At the 2017 hearing of Okah’s appeal in South Africa’s Constitutional Court, Advocate Premhid representing the Southern African Litigation Centre (SALC), an amicus curiae, alerted that Court to the fact that notwithstanding his convictions, Okah was deemed by the International Committees of Red Cross (ICRC) to be a Prisoner of War protected by the Third Geneva Convention of 1949. This implies that in the opinion of the ICRC, South Africa intervened in the Niger Delta conflict, be that Okah’s arrest and trial were unlawful. The disclosure of Advocate Premhid to an unbiased Court would have sounded the alarm bells. Okah’s claim to prisoner of war status is made in terms of Article 4.A(2) of the Third Geneva Convention of 1949 read with Article 1(4) of Additional Protocol I and Paragraph 4(e) of the Operational Code of Conduct for the Nigerian Army of 1967.

Okah may be a terrorist in the eyes of President Ramaphosa, the corrupt ANC, Jonathan, the MTN group and IOMs destroying the Region’s environment whilst plundering its resources, but certainly not to the Peoples of the Niger Delta whose lives he protected. Only in the courts of an exceedingly corrupt African state such as South Africa, could Okah have been convicted.

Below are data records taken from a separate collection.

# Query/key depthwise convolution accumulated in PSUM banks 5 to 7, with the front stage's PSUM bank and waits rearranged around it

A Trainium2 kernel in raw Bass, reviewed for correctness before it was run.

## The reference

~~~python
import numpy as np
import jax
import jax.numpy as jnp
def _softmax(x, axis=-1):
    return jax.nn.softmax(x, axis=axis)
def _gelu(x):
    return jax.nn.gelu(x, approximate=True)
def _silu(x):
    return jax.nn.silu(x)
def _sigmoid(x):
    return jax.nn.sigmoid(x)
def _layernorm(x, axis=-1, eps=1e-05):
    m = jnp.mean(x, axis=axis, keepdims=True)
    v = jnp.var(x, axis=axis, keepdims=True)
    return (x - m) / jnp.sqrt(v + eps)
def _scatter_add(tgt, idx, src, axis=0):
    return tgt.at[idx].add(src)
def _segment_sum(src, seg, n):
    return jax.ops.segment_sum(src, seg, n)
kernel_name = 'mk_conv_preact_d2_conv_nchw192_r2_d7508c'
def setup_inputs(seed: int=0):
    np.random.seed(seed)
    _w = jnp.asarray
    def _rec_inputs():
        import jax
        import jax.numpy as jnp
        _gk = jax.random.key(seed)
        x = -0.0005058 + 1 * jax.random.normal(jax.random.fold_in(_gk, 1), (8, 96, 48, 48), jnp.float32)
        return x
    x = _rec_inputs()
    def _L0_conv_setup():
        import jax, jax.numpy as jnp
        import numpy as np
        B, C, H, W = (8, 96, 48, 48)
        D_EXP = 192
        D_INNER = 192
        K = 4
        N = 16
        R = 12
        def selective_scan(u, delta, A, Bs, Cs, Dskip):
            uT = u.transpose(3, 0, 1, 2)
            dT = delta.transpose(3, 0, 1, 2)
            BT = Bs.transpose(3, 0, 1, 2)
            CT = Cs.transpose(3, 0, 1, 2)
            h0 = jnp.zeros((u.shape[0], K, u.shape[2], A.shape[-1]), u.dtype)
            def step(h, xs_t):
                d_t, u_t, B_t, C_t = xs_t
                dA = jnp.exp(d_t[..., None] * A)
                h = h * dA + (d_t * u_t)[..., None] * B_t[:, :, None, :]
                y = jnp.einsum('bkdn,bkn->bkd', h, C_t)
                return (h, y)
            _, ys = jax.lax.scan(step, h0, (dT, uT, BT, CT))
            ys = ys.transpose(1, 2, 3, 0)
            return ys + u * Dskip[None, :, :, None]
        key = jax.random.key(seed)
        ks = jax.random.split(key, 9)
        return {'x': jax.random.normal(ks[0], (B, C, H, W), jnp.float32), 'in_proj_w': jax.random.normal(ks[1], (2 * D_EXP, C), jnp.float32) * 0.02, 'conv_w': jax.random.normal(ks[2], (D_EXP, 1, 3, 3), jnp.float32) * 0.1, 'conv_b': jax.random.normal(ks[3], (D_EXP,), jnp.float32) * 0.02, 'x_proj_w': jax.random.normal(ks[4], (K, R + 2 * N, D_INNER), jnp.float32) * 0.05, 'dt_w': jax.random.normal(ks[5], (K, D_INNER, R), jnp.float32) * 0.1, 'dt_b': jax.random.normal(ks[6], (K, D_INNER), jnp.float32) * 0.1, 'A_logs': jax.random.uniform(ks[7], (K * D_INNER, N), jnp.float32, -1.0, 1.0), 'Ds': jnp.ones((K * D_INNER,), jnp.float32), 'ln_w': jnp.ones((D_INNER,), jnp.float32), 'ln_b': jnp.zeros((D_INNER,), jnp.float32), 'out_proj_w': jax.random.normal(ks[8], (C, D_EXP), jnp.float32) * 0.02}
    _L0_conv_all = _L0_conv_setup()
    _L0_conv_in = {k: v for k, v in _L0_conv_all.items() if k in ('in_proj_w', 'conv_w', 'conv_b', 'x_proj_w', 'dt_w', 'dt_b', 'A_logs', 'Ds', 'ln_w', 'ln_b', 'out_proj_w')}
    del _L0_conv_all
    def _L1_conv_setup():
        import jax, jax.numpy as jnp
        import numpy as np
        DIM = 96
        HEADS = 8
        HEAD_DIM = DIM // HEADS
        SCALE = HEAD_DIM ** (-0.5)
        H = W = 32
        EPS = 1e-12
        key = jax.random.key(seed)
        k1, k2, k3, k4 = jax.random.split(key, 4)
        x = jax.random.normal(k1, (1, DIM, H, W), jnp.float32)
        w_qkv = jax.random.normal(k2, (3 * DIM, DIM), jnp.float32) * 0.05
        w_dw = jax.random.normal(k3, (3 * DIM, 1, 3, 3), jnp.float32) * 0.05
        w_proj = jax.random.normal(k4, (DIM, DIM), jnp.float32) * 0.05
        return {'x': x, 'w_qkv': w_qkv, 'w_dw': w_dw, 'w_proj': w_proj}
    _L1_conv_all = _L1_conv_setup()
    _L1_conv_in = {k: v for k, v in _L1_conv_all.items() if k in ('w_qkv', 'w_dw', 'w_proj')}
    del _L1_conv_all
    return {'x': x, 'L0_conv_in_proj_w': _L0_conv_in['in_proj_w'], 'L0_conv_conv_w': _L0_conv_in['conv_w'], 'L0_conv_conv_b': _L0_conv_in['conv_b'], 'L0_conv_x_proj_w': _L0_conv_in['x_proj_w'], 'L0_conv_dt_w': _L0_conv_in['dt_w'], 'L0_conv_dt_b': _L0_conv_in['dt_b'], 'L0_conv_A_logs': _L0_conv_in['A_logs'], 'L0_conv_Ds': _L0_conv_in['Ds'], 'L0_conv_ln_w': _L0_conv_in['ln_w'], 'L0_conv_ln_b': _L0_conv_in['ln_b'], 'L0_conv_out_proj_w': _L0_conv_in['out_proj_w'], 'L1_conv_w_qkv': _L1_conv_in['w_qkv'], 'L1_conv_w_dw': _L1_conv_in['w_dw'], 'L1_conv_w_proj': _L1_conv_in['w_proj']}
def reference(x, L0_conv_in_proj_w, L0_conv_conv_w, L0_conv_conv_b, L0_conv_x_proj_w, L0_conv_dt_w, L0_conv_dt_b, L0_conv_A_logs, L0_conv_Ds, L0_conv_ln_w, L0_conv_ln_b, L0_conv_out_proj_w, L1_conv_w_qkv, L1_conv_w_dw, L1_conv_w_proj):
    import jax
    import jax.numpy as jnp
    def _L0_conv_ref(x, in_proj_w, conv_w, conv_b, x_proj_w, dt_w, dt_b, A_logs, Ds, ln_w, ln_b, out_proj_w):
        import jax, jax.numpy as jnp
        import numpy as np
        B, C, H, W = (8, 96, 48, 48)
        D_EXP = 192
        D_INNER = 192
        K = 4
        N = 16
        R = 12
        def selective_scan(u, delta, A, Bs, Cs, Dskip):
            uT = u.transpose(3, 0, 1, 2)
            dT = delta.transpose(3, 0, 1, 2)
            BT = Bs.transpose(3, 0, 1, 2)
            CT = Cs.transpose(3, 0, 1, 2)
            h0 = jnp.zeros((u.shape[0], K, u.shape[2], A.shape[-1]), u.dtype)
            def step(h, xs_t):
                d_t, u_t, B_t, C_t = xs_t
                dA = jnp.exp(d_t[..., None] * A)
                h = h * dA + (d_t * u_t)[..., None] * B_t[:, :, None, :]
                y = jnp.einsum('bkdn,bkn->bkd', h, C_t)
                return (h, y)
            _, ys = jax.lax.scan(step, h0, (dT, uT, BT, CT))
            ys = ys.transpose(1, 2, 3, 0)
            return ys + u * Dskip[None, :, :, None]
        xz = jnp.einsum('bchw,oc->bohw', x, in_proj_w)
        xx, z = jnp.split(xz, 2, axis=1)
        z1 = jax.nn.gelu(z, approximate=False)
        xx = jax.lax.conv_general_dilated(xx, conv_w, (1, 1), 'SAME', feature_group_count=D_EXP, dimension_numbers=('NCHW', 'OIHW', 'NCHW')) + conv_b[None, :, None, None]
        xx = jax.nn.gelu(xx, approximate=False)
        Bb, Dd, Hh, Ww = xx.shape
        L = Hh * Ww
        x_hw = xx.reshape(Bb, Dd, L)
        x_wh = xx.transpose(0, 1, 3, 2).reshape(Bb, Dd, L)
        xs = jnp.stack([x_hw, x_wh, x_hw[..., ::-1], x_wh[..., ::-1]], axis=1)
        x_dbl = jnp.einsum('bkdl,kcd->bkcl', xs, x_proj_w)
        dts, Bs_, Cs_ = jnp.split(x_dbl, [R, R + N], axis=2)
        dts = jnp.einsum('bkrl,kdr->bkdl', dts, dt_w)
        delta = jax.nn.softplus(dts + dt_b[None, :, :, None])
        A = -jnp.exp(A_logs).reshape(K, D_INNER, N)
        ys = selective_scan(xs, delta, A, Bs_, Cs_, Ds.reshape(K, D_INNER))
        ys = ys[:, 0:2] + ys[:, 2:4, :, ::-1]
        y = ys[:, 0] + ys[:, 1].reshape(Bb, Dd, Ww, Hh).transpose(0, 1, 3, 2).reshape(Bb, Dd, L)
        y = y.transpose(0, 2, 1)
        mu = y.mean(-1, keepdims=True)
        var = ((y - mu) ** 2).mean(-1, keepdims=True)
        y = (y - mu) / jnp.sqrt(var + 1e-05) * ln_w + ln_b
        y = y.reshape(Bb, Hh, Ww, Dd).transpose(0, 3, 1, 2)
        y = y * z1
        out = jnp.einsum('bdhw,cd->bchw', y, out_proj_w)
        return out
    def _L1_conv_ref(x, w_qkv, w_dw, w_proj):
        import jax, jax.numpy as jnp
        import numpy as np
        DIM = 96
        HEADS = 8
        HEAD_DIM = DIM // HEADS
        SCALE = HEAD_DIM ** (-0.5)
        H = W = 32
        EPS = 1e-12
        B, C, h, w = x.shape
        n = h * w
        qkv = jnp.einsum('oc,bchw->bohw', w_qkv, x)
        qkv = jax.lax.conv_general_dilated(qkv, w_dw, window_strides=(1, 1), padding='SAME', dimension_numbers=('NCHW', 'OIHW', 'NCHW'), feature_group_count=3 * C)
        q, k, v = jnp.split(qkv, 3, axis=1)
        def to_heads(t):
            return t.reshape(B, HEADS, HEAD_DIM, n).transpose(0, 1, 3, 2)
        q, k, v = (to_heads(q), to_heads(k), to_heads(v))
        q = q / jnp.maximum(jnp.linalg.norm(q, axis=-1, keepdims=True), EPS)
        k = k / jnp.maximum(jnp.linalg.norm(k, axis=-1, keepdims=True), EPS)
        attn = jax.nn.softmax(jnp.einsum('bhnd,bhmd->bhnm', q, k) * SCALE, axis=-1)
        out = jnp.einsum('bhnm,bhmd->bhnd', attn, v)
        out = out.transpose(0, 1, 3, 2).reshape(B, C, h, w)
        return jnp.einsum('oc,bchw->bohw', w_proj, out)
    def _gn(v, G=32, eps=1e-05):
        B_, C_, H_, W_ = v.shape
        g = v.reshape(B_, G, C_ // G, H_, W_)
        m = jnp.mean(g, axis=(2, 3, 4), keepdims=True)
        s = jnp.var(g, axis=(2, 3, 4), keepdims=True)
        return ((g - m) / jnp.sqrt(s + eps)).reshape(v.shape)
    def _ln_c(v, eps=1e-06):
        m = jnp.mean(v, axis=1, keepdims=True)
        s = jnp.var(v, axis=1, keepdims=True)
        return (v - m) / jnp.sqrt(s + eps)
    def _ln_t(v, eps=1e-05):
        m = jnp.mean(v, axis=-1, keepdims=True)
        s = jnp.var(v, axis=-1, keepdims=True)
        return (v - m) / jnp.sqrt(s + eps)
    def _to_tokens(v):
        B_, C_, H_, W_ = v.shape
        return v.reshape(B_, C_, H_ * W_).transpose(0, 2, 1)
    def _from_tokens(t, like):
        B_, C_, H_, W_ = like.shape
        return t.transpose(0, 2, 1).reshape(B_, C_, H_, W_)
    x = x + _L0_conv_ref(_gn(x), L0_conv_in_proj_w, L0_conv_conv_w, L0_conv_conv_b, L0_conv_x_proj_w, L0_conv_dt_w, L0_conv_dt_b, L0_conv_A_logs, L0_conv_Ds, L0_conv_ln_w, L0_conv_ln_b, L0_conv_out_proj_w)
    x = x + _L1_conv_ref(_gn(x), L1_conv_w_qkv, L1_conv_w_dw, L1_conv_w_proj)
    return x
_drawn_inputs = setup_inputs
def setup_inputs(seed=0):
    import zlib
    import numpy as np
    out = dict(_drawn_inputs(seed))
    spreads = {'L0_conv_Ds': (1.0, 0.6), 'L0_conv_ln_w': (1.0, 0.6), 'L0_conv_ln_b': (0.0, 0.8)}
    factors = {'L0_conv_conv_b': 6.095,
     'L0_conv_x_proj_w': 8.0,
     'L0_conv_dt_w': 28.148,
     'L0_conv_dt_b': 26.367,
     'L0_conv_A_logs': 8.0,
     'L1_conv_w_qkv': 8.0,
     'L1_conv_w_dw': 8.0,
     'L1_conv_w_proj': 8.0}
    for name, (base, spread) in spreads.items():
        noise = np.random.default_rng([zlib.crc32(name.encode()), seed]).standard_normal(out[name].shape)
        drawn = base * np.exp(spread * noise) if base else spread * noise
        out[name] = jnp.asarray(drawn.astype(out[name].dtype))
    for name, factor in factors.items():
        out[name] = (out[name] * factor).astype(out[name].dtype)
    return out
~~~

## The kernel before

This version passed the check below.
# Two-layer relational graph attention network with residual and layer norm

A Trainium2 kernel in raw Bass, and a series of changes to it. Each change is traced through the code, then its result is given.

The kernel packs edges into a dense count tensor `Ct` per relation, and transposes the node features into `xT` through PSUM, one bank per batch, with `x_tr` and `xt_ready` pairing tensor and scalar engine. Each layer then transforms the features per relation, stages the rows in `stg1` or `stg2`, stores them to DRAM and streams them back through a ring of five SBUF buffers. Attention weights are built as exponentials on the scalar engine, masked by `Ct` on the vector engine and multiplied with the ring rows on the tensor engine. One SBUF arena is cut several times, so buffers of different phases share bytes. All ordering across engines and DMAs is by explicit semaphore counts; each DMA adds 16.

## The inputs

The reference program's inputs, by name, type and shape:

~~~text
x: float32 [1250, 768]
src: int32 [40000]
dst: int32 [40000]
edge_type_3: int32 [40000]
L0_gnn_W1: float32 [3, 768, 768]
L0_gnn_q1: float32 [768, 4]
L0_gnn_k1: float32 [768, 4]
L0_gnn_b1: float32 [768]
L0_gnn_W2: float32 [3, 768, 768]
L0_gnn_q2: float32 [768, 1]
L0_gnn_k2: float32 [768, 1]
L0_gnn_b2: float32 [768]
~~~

South Africa is currently in the grip of a crime pandemic resulting in the daily murder and rape of hundreds. As can be deduced from the disgraceful conduct of its compromised leaders, that country is in no position to serve as a moral compass for Nigeria; nor for any other State for that matter.

Its undesirable intrusion into Nigeria’s internal affairs is in breach of at the very least; the Charter of the United Nations, the Rome Statute of the ICC, Article 3 (2) of the Second Protocol Additional to the Geneva Convention (Additional Protocol II), Article 75 (7) (a) of the First Protocol Additional to the Geneva Convention (Additional Protocol I); and all the United Nations Conventions pertaining to the transnational crime of terrorism.

In terms of Article 6 (5) of Additional Protocol II, the granting of amnesty is subsequent to a peaceful settlement of the armed conflict, which never occurred in the Niger Delta. In this regard, Yar’Adua’s granting of amnesty technically does not preclude a disenfranchised ex-militant from returning to armed struggle.

Nigeria’s so-called Amnesty programme is a massive fraud from the outset designed to bribe a group of people into collaborating with their oppressors towards limiting damage to oil infrastructure. Monies expended on such bribery should have been used for the development the Region.

Okah’s unlawful arrest and captivity in South Africa should present a source of concern to every single Nigerian for the mere fact that if left unchallenged, no one who opposes successive brazenly corrupt governments of Nigeria is safe anywhere in the world. Nigerians should collectively take a firm stand against the xenophobic South African government for its collusion with Nigeria to wrongfully imprison Okah, as such will send a stern warning to other corrupt African States against acting likewise.

Rather than scoff at the INF’s demand for Okah’s immediate release which has the backing of prominent citizens of that Region; notably King A.P. Diete-Spiff, the Amanyanabo of Twon Brass, on whose territory the Nigeria-Morocco Gas Pipeline originates, President Ramaphosa will be well advised to see it as a last means to save face; and, possibly safeguard South Africa’s investments in the Niger Delta protected by the oppressed and impoverished Peoples of that Region rather than the government of Nigeria, as erroneously may be assumed.